Data shown:
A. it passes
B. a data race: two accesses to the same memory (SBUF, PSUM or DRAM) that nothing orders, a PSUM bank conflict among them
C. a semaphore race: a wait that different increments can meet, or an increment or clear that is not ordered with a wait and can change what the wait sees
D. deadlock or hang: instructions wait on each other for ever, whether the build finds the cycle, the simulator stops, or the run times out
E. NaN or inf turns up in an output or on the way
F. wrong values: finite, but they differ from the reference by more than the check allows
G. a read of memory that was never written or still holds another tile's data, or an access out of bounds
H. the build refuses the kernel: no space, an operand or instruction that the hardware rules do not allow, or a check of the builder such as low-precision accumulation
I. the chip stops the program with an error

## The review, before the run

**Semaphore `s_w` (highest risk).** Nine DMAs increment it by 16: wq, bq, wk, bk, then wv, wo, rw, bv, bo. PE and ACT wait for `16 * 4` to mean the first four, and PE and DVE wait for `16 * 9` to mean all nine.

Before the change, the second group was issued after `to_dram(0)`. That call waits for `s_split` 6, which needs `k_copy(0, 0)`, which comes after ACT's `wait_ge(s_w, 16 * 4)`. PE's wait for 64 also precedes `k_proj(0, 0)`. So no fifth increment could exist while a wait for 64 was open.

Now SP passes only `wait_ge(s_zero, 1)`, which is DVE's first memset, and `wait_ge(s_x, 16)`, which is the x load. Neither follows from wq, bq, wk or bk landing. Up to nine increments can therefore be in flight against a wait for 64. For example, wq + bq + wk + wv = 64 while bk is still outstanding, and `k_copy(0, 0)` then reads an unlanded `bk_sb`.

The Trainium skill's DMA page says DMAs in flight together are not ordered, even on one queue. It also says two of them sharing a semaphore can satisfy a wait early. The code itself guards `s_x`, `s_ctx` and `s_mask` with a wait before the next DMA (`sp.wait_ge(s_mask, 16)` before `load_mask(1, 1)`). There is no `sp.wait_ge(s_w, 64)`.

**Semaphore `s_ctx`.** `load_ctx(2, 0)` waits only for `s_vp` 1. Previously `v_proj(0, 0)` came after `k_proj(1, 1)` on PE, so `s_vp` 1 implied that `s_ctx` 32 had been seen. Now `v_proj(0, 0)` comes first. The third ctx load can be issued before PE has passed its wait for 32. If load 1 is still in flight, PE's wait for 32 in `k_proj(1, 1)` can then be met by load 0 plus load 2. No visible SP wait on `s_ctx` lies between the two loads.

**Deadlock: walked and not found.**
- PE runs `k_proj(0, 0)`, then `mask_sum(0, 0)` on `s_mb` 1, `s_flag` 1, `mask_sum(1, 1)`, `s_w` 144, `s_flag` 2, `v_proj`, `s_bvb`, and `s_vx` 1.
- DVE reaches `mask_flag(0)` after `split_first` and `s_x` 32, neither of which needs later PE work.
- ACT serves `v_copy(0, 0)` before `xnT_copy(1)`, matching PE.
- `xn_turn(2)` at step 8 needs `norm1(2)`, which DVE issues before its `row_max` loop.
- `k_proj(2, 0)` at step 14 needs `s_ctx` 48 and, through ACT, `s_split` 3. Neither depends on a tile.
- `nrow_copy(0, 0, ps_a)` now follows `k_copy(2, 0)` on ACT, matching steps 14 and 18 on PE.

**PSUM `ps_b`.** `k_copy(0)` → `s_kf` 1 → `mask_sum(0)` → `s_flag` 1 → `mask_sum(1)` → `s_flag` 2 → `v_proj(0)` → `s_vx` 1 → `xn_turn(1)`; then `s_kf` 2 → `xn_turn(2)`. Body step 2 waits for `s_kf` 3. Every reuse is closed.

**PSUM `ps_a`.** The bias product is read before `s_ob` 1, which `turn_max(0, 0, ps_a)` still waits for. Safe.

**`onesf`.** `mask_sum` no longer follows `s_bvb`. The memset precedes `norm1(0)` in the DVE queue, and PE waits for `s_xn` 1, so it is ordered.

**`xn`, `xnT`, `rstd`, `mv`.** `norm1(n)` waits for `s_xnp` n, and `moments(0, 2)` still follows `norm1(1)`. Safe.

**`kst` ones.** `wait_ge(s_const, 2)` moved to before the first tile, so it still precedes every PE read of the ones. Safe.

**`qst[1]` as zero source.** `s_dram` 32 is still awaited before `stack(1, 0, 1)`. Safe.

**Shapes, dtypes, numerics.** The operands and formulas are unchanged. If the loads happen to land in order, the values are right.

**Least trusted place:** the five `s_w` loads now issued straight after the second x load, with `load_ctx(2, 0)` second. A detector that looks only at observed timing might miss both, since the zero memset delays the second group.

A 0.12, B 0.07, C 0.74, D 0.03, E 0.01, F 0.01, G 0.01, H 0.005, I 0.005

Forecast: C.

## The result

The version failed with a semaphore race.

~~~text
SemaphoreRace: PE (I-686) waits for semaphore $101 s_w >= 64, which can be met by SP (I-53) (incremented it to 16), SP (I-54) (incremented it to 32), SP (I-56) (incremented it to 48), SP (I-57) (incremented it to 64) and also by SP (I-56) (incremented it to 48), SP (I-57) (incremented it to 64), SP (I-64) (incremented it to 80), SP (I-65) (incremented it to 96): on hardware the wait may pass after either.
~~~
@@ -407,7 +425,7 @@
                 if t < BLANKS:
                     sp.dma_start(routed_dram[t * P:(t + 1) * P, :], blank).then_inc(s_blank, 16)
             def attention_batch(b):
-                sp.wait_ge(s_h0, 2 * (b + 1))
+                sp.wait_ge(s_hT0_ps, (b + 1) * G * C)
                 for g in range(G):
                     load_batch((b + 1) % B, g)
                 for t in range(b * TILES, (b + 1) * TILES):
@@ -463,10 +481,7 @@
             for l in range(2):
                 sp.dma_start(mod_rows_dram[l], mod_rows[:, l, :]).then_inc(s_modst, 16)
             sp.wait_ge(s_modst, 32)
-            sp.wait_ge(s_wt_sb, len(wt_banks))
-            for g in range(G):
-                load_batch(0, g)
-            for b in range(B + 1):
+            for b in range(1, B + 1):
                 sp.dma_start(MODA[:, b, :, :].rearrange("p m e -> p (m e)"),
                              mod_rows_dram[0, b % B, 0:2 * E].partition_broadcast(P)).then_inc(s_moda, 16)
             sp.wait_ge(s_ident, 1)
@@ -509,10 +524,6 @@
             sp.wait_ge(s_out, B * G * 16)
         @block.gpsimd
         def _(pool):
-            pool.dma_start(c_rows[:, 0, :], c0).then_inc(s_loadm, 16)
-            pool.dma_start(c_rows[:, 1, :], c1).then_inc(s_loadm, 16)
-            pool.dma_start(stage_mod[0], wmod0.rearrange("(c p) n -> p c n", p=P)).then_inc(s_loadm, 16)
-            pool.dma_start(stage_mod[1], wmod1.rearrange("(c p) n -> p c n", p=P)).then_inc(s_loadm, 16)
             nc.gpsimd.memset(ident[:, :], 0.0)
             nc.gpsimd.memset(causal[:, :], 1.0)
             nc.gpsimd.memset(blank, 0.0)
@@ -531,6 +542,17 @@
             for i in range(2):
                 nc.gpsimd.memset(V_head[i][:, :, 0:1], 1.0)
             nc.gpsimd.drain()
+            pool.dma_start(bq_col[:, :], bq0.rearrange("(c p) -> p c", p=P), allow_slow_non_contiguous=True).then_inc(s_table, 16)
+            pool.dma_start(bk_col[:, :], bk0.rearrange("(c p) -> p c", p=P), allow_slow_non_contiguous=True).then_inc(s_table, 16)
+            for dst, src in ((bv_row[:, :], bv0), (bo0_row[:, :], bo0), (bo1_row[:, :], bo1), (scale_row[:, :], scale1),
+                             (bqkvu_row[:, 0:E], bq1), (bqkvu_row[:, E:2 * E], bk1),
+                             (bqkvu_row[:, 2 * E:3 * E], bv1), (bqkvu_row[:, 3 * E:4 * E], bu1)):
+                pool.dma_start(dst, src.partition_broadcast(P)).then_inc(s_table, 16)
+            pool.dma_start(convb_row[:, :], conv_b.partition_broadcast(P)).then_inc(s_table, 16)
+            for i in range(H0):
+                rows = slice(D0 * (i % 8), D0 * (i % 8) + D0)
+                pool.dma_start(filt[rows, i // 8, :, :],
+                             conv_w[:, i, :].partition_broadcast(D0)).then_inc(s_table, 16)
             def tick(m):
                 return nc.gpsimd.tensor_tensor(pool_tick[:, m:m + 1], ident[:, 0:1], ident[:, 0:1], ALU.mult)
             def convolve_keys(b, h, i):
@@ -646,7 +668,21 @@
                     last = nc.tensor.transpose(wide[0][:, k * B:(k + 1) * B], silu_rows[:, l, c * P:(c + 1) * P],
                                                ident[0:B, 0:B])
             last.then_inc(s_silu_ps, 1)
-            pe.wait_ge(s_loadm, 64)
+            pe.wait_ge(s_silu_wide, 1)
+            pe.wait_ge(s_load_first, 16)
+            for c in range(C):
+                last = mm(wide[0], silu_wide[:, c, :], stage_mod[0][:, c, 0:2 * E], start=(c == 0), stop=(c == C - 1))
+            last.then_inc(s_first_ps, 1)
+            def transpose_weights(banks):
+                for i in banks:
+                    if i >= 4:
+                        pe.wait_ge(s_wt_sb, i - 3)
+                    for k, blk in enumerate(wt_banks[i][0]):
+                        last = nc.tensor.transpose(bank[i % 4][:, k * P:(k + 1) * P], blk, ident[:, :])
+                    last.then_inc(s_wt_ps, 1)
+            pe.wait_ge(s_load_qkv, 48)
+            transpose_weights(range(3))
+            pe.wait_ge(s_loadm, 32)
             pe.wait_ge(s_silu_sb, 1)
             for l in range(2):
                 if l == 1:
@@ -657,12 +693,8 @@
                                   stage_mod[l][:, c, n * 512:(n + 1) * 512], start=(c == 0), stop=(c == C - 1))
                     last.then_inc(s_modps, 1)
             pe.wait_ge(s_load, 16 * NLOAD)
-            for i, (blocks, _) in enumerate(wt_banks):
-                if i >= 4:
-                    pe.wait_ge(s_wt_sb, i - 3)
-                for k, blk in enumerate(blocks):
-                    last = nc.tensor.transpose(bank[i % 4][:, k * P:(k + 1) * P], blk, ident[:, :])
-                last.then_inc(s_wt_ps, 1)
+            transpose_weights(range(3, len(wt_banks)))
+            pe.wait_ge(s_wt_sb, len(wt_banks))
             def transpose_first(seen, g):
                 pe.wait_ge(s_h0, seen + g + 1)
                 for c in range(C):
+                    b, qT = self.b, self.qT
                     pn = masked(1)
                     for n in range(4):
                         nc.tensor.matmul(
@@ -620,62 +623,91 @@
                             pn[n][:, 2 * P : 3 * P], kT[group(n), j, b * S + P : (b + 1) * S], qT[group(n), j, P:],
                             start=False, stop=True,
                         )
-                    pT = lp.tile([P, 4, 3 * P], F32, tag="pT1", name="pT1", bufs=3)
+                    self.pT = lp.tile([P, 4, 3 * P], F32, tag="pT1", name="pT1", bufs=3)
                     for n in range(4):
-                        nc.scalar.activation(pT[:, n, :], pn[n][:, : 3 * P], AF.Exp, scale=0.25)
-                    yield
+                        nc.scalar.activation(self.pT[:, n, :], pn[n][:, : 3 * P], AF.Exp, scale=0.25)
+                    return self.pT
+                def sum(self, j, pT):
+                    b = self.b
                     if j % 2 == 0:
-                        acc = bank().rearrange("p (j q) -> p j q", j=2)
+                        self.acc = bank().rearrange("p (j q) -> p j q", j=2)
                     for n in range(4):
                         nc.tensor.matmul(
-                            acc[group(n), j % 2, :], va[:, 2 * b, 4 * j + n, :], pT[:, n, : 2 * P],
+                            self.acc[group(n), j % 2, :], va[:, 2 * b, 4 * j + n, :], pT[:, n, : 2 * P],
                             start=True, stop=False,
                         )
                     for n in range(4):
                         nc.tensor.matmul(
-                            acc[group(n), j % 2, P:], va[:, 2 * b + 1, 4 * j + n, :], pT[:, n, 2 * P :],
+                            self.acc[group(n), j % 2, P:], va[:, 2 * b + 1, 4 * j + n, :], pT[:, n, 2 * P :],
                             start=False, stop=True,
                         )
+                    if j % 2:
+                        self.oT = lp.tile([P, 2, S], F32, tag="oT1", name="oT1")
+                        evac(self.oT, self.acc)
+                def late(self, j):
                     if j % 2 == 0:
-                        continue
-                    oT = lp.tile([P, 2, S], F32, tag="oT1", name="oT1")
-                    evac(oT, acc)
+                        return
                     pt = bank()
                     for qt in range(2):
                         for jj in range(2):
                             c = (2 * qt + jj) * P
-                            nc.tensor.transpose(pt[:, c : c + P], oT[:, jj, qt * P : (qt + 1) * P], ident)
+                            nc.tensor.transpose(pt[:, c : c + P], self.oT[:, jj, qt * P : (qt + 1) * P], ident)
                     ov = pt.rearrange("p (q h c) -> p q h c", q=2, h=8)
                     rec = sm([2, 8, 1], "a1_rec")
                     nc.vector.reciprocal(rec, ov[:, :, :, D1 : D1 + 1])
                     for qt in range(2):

To do:
Note how many lines of the listing above include the word "precedes", and respond with that number only.

Reply:
3